Thursday, November 1, 2012

Disturbed & Upset & Rather Sad..

I got upset for some reason, I think though after my walk..  The clicks I had tried to avoid.  I didn't really realize I was doing it.  I was trying to like I guess resolve my feelings and realized later I had to like slightly for some reason in the end.

Also, I think my dad is upset about how I was upset about his youngest sister, mainly his acting like both of them how they're mean to me in private and how like they ruined things for me, partly on my website you can tell maybe.  I don't mean anything bad, but we all have problems expressing ourselves..

I was upset about Ellen DeGeneres, that she got fed so much modern stuff, though she grew up apparenlty not really like sorta in a more rushed way like that before, you know?  Like, now I'm crap or what?  So many people think it's not important to work on their goals to be like good in the modern way.  Then, adults like her and others nice like her are mean to people like me and sympathetic yet suggestive to them.  I can't even like feel left alone.  I keep feeling shooed away and like I don't need to be here but that I won't really be left alone.

I also got upset that maybe I wasn't welcome to watch her show in different dynamics and pretty much blew up.  You can guess what happened to me..  :|

Then, I thought that like she, like others, literally thought I "copied" people and that other people didn't copy their parents.  I never really clinged to my mom emotionally.  She's just there.  I'm just a normal person.  I care about her and that we have what's important in our relationship..  She was busy with my brother, but I don't know why.  It was the gymnastics that seemed to help yet hinder me...

I guess I got upset in other ways.  I just didn't have the time to unravel and I guess all this time couldn't connect.  I don't think I mean these thoughts the way they came.  That's why I avoided them, naturally.

I also was upset that I didn't get a computer before a real, new piano, when we moved.  I wish I did a blog when we got a computer when I was 11.  Well, we had an old one before, since I was probably born or when I was a toddler.  Wait, born.  Apparently, I just had to look it up.  I was worried I'd be expected to read other people's blogs.  When my life became more private, I had to do something.  I didn't start until months after posting on message boards.  Well, maybe a year on major social networking sites or special interest forumsand IMDb.
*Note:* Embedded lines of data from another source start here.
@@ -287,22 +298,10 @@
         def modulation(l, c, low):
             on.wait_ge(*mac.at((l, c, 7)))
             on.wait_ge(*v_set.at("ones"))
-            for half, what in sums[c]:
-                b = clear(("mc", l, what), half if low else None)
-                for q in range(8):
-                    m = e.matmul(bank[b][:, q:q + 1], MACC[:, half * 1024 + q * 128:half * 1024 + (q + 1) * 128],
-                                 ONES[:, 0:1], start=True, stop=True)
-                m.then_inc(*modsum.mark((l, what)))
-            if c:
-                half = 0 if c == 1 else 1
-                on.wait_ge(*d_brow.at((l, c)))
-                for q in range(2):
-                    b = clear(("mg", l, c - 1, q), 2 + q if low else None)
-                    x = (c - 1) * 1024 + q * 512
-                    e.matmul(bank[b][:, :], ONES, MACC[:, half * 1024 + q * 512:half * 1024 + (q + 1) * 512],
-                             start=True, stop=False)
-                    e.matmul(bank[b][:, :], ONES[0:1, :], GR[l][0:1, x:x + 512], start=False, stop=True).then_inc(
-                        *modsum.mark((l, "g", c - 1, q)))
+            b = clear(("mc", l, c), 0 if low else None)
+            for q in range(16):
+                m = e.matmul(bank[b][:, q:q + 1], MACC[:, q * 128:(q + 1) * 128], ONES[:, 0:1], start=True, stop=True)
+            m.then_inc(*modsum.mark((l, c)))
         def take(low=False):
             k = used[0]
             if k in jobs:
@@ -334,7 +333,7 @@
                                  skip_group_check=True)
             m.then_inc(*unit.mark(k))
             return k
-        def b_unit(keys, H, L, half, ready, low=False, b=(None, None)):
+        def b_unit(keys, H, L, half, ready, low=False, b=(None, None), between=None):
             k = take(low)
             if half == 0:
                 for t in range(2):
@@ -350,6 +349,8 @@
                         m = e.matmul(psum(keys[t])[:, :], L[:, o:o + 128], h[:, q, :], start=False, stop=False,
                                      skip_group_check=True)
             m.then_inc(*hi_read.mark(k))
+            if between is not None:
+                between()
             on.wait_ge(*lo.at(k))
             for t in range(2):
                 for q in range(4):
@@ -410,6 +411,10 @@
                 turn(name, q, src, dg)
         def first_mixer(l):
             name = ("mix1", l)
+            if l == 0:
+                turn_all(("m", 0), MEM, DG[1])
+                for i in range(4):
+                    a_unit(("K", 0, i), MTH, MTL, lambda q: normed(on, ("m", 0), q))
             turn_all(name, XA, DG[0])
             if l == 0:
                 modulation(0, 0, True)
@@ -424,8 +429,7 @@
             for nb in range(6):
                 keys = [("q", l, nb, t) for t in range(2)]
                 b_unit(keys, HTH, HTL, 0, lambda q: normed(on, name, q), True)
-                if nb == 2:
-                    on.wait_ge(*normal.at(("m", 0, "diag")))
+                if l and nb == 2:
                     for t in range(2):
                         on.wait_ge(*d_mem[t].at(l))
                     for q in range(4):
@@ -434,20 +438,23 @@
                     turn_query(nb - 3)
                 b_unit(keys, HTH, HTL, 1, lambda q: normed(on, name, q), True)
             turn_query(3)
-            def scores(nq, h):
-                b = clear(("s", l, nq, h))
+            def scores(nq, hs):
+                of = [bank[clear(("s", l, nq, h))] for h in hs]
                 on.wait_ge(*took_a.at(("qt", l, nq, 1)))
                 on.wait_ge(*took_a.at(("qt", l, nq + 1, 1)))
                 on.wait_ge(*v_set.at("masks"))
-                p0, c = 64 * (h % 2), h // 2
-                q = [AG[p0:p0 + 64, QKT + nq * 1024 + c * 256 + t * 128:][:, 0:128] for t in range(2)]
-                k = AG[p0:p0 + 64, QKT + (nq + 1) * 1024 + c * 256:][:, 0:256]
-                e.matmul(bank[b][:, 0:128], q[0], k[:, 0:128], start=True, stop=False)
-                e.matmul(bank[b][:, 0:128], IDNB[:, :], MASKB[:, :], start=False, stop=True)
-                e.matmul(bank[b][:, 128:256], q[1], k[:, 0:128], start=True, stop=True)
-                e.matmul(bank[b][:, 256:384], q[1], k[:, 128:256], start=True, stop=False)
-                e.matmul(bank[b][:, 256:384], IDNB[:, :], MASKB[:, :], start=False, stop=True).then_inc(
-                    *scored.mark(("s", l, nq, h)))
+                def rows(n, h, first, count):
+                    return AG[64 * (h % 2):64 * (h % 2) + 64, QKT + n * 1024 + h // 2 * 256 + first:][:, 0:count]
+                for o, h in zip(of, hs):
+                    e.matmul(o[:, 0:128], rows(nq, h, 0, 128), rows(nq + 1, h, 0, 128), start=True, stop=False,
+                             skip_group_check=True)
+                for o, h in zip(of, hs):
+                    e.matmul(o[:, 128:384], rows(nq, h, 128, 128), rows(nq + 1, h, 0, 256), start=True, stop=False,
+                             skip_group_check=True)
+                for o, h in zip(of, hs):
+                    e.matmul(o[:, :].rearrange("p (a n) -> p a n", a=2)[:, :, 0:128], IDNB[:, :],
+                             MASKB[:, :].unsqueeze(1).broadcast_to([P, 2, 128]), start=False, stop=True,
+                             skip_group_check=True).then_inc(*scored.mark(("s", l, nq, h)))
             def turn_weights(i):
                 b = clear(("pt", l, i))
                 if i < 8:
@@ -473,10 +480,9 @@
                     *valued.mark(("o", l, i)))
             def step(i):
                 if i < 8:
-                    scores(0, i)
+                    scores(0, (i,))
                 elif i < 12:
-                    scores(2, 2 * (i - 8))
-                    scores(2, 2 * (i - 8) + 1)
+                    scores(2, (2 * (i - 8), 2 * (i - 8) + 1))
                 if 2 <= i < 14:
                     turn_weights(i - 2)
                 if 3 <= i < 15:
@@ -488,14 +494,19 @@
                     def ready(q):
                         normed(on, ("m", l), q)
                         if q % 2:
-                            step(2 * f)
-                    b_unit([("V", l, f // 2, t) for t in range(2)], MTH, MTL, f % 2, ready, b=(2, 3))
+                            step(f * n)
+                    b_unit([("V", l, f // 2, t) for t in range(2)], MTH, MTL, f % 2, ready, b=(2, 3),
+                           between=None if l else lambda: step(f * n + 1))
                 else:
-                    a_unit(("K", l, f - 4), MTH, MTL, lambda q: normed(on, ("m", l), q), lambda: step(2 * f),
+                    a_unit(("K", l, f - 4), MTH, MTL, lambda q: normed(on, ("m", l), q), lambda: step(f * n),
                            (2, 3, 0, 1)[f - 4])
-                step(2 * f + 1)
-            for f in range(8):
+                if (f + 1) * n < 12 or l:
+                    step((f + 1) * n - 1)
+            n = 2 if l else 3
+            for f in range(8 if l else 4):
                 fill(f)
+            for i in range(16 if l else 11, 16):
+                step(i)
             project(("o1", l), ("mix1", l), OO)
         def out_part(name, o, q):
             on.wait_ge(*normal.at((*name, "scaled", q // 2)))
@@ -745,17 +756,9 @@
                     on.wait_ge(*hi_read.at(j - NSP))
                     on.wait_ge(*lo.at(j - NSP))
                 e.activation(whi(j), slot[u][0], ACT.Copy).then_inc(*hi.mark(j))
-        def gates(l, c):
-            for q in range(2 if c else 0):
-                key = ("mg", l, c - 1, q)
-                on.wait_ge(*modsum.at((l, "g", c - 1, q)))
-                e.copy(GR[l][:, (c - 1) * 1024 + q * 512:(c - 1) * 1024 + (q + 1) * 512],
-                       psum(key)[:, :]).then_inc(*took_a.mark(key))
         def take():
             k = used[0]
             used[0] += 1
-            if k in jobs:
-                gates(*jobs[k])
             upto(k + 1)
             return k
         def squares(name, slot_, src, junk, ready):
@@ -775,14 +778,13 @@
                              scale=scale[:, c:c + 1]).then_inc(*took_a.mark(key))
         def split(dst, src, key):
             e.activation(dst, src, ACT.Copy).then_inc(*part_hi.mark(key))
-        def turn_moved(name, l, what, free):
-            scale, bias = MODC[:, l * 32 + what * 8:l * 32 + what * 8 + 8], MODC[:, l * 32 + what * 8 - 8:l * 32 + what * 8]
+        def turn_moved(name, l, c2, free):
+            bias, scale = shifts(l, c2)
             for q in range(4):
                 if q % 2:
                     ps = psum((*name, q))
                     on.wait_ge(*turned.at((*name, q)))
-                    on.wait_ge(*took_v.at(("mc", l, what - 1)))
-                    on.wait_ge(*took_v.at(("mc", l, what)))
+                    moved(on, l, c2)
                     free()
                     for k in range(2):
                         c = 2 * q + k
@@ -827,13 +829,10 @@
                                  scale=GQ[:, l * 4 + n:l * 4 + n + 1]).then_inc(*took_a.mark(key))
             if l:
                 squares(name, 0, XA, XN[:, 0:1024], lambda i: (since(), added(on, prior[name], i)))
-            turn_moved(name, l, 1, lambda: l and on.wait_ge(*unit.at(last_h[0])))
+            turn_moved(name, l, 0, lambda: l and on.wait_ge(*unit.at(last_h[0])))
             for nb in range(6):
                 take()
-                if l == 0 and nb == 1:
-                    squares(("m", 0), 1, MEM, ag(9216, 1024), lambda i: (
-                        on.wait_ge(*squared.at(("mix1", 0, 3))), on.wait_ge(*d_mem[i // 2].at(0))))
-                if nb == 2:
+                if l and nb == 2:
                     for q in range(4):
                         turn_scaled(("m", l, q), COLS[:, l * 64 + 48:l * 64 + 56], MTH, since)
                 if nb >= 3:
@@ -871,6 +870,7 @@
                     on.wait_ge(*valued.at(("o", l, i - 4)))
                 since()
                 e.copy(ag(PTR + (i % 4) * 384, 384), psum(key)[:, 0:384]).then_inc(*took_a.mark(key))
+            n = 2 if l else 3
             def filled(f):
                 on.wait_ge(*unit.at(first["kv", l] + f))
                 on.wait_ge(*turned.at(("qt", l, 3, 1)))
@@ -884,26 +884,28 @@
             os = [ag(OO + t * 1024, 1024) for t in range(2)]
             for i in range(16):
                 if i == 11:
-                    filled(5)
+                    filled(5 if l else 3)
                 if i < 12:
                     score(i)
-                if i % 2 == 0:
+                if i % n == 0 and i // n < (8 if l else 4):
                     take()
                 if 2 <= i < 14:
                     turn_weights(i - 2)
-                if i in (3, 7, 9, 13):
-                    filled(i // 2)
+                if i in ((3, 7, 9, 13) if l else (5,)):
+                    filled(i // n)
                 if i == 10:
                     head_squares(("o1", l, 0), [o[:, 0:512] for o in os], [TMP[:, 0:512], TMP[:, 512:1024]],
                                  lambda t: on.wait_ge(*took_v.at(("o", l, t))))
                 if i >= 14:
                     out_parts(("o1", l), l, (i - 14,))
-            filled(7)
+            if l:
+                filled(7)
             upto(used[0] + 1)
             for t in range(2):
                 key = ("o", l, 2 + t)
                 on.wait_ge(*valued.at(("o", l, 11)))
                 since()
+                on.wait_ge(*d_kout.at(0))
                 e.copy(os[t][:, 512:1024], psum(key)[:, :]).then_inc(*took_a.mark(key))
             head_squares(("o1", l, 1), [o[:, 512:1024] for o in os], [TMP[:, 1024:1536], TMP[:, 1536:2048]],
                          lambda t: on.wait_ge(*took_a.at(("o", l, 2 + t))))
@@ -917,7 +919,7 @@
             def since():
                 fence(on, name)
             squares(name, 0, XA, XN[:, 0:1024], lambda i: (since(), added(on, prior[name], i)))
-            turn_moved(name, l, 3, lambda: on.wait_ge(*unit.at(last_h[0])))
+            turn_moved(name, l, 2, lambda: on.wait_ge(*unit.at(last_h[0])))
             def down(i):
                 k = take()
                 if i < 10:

I'm getting that feeling like I'm gonna stop, like I used to get doing my homework.  Of course, it's a little different.  I don't have a lot of problems, here, now, like I have more control and less stress on my eyes in the fundamental way and not often anymore, which is sad.  True, it's started since watching "The Ellen DeGeneres Show."  I guess you learn something new all the time.  I was getting tired of the pressure in my eyes, too, though.  I mean, it was fun.  I guess I had to do something, though I didn't feel like doing it then.

Well, okay, for this post.

Also, what ... what was I thinking?  Um...  I was gonna explain something I posted..  I really don't know!  I just am here deadbeat not feeling anything but a light weight of air and maybe like sweat and the warmth around my butt area.